▶ [How to complete this task]: In the entries below, the word "makes" appears on some lines. Copy each of those lines.

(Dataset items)
========================================

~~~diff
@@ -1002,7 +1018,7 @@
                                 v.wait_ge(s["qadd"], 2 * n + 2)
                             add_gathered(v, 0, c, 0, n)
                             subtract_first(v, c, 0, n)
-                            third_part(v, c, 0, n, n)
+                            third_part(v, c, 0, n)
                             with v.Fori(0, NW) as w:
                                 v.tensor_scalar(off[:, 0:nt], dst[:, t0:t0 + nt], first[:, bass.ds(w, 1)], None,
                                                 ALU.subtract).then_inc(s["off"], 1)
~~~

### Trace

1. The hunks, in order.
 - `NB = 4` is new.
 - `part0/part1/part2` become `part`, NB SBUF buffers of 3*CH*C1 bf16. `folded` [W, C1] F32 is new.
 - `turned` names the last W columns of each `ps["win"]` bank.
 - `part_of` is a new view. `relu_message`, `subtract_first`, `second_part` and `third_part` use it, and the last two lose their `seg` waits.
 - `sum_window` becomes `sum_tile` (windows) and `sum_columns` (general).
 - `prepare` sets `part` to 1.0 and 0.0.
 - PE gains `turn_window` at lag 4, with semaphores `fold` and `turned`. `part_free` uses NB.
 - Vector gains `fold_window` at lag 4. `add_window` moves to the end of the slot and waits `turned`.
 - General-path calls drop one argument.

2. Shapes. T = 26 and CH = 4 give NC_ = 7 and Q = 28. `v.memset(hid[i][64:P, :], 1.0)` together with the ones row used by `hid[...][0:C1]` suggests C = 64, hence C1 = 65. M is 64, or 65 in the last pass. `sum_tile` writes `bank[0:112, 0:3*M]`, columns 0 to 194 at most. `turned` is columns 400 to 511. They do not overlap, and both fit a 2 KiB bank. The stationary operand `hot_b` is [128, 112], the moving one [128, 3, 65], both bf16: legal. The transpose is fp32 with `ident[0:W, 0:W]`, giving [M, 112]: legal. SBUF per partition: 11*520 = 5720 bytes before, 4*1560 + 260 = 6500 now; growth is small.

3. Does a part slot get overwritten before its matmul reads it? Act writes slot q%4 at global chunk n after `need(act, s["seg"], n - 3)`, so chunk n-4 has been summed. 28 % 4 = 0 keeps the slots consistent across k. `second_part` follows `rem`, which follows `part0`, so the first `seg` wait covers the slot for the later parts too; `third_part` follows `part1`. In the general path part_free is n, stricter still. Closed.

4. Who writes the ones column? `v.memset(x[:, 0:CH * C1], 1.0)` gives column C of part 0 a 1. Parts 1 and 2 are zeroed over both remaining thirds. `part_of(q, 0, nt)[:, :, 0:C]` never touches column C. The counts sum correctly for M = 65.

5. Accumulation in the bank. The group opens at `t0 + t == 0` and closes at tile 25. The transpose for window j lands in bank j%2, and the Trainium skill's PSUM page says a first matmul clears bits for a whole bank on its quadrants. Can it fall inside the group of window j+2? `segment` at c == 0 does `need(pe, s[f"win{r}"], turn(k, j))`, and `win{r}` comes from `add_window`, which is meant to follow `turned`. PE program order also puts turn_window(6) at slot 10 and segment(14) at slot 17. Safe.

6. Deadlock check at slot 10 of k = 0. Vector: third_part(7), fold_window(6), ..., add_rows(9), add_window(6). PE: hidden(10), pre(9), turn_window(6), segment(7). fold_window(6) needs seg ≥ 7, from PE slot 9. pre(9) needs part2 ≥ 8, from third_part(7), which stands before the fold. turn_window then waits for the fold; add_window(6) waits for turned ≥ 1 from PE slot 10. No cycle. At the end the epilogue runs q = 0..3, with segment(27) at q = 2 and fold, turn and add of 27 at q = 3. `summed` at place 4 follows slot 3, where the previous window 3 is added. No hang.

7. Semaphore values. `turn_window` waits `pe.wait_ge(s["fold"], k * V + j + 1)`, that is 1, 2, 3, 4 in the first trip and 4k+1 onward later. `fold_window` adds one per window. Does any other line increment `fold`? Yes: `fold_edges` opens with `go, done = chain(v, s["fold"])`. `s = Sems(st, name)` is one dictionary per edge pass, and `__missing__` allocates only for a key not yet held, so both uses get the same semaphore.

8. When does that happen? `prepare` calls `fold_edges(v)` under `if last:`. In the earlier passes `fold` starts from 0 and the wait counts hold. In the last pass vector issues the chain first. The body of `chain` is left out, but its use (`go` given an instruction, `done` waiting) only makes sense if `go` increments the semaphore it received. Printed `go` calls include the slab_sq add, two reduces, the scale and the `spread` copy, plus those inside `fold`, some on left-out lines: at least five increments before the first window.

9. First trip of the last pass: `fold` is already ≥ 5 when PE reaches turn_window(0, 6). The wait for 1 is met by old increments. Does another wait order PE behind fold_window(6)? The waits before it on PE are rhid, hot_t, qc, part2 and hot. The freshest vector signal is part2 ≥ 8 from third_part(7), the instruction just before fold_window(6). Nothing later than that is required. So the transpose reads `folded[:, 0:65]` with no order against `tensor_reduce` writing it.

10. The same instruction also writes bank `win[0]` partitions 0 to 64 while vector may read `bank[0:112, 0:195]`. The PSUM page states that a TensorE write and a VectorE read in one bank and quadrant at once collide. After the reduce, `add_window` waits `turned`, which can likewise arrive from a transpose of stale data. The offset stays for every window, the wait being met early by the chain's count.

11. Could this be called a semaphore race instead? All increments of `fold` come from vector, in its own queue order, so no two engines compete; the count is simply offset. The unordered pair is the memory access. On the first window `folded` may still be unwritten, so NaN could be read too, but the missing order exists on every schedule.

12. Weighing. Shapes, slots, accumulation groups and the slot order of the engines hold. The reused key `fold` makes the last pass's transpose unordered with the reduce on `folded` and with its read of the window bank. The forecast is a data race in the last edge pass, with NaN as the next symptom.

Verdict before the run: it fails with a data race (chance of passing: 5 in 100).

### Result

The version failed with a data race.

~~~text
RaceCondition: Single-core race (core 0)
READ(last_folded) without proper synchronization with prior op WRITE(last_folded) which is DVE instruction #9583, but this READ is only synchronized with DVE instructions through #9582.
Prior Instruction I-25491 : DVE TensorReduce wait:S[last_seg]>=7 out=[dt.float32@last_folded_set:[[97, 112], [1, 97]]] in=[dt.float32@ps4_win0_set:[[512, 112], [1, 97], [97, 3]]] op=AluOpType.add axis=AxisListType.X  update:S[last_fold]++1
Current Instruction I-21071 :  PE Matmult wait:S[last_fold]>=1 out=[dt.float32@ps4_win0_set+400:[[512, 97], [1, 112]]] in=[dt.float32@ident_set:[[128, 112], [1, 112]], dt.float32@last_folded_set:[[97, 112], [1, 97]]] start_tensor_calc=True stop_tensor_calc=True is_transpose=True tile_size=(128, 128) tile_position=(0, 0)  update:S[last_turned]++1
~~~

========================================

▶ [Solution to this task]:
8. When does that happen? `prepare` calls `fold_edges(v)` under `if last:`. In the earlier passes `fold` starts from 0 and the wait counts hold. In the last pass vector issues the chain first. The body of `chain` is left out, but its use (`go` given an instruction, `done` waiting) only makes sense if `go` increments the semaphore it received. Printed `go` calls include the slab_sq add, two reduces, the scale and the `spread` copy, plus those inside `fold`, some on left-out lines: at least five increments before the first window.
12. Weighing. Shapes, slots, accumulation groups and the slot order of the engines hold. The reused key `fold` makes the last pass's transpose unordered with the reduce on `folded` and with its read of the window bank. The forecast is a data race in the last edge pass, with NaN as the next symptom.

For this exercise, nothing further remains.